Beaucoup aimer Oncle Sam
Je suis entré dans un bar pas loin, dans Kearny Street, pour téléphoner de leur cabine. L’endroit était désert, à l’exception du barman et d’une grosse dame en train de téléphoner. Elle ne parlait pas. Elle était juste là, debout dans la cabine, à faire oui de la tête à une personne qui se trouvait à l’autre bout du fil.
J’ai décidé de boire une bière en vitesse sur mon billet de cinq dollars tout neuf en attendant qu’elle termine sa communication. Je me suis assis sur un tabouret et le barman est venu vers moi de l’autre côté du bar. Il avait l’air tellement banal qu’il était pratiquement invisible.
« Ce sera quoi ? dit-il.
— Une bière, c’est tout, j’ai dit.
— Feriez mieux de la boire en vitesse, dit le barman. Les Japonais seront peut-être ici avant la nuit. » Il a dû trouver ça très drôle : il s’est mis à rire de bon cœur de son « astuce ».
« Les Japonais adorent la bière », dit-il, en continuant à rire. « Dès qu’ils vont être arrivés, ils vont boire jusqu’à la dernière goutte toute celle qu’il y a en Californie. »
J’ai regardé la grosse dame qui hochait la tête de haut en bas comme un canard. On aurait dit qu’elle venait d’entamer sa conversation téléphonique et qu’elle en avait encore pour des années.

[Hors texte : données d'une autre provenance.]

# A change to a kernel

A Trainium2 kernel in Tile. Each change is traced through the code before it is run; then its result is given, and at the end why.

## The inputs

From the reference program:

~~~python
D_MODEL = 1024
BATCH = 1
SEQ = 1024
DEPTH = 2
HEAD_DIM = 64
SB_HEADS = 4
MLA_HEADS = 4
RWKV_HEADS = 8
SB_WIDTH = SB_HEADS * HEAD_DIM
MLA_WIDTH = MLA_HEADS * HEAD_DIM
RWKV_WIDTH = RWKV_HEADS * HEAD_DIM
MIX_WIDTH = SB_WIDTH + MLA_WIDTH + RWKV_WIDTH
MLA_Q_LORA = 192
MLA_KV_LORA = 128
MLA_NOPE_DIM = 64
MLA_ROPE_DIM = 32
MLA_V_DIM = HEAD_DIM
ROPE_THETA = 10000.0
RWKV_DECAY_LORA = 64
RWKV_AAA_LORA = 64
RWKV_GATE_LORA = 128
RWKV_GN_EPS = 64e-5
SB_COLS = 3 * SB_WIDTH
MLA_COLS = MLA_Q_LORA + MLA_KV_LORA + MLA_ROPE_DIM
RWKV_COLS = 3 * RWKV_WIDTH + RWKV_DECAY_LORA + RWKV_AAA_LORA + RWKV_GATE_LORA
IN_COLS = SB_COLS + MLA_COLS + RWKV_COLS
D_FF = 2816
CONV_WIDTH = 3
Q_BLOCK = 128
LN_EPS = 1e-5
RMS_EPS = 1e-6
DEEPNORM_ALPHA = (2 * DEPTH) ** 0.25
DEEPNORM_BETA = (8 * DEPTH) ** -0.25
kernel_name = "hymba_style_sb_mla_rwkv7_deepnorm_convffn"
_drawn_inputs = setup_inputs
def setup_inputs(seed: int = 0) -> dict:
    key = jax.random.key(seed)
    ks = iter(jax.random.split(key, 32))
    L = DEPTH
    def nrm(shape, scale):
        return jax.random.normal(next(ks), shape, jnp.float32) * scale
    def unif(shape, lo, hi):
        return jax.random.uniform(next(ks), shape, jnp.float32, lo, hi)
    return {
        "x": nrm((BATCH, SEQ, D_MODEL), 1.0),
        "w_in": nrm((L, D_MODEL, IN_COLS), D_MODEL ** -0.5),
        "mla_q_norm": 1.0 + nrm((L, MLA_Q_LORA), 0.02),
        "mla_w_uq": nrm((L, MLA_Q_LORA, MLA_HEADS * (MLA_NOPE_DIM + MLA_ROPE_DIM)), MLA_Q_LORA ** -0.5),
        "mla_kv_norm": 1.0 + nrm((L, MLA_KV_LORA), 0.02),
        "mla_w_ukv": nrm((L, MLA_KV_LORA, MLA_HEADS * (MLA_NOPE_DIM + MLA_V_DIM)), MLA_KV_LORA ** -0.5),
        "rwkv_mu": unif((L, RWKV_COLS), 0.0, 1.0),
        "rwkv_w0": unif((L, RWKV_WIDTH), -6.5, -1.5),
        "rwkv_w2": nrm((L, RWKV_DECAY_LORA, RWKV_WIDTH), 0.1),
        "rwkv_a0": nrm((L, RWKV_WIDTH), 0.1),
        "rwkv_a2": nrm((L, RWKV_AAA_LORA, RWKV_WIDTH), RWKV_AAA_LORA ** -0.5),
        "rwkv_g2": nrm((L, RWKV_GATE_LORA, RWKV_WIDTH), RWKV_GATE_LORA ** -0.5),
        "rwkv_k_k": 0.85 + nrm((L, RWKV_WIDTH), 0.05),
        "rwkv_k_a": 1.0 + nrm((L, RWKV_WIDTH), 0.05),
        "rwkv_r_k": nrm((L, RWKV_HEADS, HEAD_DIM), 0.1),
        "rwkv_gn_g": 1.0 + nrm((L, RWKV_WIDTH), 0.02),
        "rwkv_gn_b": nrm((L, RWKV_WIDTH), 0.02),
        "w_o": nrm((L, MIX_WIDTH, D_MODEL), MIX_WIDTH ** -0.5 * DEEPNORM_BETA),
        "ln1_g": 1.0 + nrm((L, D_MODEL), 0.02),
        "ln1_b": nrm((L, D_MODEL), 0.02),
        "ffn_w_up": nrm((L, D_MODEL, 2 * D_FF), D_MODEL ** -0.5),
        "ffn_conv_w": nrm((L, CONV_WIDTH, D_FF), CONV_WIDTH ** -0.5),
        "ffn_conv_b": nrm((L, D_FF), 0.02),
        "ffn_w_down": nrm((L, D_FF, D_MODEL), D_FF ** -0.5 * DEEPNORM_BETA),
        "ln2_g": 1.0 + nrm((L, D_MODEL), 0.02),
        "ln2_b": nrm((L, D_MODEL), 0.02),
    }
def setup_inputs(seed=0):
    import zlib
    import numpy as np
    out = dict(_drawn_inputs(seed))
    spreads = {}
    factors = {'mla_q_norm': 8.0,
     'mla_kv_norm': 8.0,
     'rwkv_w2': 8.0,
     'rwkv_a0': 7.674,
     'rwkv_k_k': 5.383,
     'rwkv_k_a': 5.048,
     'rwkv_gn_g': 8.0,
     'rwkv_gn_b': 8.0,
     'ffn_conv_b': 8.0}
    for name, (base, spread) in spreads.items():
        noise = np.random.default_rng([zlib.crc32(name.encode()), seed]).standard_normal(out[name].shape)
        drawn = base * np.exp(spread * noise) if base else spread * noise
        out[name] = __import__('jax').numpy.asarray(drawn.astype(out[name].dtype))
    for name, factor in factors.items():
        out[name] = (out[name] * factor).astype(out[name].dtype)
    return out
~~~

« Annulez la bière », j’ai dit au barman. Je me suis levé de mon tabouret et j’ai pris la direction de la sortie. Ça faisait des semaines que je n’avais pas bu de bière et je n’avais pas envie qu’un barman complètement timbré vienne me gâcher mon plaisir.
J’ai l’impression qu’il avait quelques cases de vides dans la tête. Pas étonnant que son bar soit désert, à part la grosse dame en train de se mettre à la colle avec son taxiphone.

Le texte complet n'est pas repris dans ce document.